A local partner would filter results, and Google would store user data on servers outside the country. On the bottom of each page of censored results, coders added a disclosure in small type that informed web surfers that certain sites had been withheld, which was seen as a sort of middle finger to the People’s Republic.
“Let me tell you,” says Downey, who contributed code to the effort, “the Chinese government was not happy about that disclaimer.”
Employees nicknamed the service Dragon Index.
When Brin went to Xiao with the plans in 2006, the activist gave his blessing.
“It’s better than not being there,” he said at the time.
Brin and many Google employees agreed.
At the time, the web looked like a democratizing force.
Many assumed that Google, even if handicapped, could open the floodgates.
“People really believed that providing some information was better than none,” Downey recalls.
During a debate on an internal mailing list, an employee argued that Dragon Index was “not only not evil, but one of the most good things we’ve done.”
The message was published last month on Twitter by Vijay Boyapati, a former Google engineer.
One of the things he found most “disturbing” in retrospect, he wrote, was “the willingness of my former colleagues to not only comply with the censorship, but with their enthusiasm in rationalizing it.”
Almost as soon as Google started the service, demands from Beijing’s censors escalated.
In 2006 the search engine had to filter out just a few hundred terms, Downey says; by the Beijing Olympics, two years later, the number had climbed to 10,000.
In addition to its web search engine in China, Google also created a search service for news articles, which was subject to even more stringent rules.
Chinese officials required the company to restrict Google News results to Chinese websites only and to suppress several large sections—World, Nation, and Business, according to Boyapati.
The government asked Google to commit to pull any article that offended the censors within 15 minutes.
Unlike search pages, blacklisted News results didn’t include a disclaimer.
“No one in the company knew this,” Boyapati says.
“It just sort of came down from management.”
Then in December 2009, Google’s security team discovered something far more troubling.
Hackers had somehow tapped the system the company used to store people’s passwords.
The hackers also injected malicious code onto staffers’ computers in Beijing.

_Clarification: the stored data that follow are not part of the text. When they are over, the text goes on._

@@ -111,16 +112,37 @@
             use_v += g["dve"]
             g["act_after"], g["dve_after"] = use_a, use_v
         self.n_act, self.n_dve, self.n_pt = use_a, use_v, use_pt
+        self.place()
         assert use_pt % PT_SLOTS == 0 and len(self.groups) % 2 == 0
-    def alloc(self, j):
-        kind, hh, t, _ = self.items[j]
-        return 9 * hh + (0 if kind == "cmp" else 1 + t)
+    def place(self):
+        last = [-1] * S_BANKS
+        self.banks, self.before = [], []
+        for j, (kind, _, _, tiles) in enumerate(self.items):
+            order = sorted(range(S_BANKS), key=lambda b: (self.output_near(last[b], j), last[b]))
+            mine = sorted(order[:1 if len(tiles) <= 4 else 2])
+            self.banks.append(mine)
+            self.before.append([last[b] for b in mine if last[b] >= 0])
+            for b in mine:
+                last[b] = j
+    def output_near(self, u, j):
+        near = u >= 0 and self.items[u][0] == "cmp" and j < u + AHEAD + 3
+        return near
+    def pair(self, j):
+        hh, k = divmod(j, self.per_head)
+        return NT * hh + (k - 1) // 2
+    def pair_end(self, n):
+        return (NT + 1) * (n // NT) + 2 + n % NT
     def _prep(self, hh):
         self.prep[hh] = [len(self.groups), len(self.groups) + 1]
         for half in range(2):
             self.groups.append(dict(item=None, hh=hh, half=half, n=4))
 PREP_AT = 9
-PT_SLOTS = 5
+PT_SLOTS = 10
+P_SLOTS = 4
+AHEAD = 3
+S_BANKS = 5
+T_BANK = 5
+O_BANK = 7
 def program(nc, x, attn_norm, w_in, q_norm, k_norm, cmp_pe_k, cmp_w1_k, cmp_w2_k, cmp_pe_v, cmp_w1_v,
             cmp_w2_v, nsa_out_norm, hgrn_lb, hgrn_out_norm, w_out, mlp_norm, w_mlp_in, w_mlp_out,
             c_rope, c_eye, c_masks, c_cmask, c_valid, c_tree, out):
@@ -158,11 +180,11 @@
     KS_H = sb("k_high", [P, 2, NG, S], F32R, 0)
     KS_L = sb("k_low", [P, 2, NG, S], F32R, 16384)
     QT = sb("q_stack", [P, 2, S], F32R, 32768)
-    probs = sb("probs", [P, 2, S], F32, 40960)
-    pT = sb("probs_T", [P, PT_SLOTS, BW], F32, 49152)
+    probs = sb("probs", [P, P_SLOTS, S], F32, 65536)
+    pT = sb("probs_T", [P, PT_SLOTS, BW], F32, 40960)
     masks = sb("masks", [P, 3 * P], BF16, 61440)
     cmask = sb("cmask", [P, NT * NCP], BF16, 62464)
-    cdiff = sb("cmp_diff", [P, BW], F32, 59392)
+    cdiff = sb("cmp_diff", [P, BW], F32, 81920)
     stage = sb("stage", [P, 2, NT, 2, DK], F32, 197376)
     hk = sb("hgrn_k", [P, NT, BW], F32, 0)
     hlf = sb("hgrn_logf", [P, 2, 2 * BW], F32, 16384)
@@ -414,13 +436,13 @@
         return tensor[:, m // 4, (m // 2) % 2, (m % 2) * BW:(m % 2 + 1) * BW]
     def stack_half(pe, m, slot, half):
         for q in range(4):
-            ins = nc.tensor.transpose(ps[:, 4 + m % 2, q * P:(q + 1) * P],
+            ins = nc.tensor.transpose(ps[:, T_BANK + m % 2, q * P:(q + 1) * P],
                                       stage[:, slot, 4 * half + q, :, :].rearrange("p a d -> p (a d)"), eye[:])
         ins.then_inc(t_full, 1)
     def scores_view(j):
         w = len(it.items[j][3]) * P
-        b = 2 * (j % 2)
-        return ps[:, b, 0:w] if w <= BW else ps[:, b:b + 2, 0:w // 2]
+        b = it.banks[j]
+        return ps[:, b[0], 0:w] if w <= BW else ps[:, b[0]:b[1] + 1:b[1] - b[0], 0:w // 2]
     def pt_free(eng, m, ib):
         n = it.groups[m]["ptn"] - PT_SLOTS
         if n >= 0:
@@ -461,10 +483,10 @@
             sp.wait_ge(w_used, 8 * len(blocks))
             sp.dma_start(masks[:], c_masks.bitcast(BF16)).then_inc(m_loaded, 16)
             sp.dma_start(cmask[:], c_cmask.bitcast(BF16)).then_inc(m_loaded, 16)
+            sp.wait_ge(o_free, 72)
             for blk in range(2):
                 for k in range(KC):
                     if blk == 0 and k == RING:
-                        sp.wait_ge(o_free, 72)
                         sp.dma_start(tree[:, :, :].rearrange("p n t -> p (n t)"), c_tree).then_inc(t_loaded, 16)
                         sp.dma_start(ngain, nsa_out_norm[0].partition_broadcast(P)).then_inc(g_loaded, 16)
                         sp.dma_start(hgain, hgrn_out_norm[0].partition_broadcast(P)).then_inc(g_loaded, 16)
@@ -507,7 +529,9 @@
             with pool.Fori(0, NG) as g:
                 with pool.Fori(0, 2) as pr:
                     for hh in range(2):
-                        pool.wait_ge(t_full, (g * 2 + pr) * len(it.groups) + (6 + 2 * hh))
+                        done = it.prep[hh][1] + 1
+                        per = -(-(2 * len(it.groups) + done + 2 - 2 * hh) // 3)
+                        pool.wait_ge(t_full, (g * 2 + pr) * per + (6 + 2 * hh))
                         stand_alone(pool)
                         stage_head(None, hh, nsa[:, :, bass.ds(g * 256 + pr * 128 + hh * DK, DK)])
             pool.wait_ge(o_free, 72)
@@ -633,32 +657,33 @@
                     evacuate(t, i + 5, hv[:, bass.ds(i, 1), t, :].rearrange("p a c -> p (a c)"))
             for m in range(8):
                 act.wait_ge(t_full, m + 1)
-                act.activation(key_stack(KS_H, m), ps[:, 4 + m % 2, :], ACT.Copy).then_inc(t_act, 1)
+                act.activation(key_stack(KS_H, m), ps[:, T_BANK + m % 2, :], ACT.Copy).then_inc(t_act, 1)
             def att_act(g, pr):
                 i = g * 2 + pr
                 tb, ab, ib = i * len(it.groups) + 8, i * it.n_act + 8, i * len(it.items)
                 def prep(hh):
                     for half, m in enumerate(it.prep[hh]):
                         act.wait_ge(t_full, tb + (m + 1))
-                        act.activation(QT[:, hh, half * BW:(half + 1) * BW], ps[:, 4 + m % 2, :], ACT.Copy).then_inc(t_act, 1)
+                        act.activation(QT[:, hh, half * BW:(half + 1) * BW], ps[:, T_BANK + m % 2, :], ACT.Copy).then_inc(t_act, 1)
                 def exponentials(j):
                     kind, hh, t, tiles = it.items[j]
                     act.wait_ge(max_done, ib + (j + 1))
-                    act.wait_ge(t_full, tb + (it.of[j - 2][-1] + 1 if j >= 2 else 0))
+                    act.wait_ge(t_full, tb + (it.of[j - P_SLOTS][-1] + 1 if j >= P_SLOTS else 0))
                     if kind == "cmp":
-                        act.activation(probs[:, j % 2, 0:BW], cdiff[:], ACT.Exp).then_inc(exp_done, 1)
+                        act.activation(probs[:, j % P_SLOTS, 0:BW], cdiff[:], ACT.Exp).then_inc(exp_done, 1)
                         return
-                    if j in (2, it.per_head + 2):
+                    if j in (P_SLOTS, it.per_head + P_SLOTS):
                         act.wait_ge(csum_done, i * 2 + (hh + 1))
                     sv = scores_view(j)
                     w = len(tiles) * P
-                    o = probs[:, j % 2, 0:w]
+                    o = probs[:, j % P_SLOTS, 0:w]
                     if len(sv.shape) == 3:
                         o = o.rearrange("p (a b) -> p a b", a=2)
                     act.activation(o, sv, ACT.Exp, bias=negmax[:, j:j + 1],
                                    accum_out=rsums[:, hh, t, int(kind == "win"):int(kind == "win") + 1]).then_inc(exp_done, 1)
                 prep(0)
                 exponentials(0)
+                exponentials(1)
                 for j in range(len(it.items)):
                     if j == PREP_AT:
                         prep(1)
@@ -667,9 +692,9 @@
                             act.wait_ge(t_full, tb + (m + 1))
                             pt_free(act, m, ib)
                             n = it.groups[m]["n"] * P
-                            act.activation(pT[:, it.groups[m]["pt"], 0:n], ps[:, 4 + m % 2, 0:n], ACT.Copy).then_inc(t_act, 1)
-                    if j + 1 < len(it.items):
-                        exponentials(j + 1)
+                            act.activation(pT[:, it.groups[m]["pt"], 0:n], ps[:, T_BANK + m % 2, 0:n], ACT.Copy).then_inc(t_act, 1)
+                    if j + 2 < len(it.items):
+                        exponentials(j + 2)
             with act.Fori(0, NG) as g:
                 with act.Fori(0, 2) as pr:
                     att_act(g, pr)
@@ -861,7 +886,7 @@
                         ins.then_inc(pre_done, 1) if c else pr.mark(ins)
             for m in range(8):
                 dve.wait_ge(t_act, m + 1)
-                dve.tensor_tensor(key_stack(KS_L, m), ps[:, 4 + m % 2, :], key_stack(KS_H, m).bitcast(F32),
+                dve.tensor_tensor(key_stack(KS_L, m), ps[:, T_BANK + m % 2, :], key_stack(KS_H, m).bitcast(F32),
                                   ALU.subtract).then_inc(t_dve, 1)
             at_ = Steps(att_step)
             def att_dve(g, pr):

According to company sources and an account in Steven Levy’s book In the Plex, Google traced the attackers to China and quickly discovered their aim: to spy on email accounts maintained by dissidents.
Marty Lev, Google’s security chief at the time, was forced to drive to Stanford University to rescue the laptop of one victim, a student who led pro-Tibet protests.
Soon after, Google learned that the hackers had somehow also stumbled onto the source code for google.com, the company’s version of Coca-Cola’s secret formula.
Immediately, Google sequestered a team in a top-secret “war building,” a participant recalls.
This person says the team was warned that their work could be controversial and would probably mean China would never grant them a visa again.
Like everything at Google, the building had a code name: Helm’s Deep, after the fortress in J.R.R. Tolkien’s books in which humankind, pursued by Sauron’s all-seeing eye, hides from the forces of evil.
Inside Helm’s Deep, the conversation turned to how to respond to China’s aggression.
Eric Schmidt, then CEO, argued that Google could wield more influence by staying in China.
Brin led the other flank, according to five people involved in the discussions.
Those people recall Brin as the most animated, raging less about the source code theft than about a state coming after Google users.
“Sergey was pissed off,” a former executive says.
Brin won out.
On Jan. 12, Google announced it was ending search in China.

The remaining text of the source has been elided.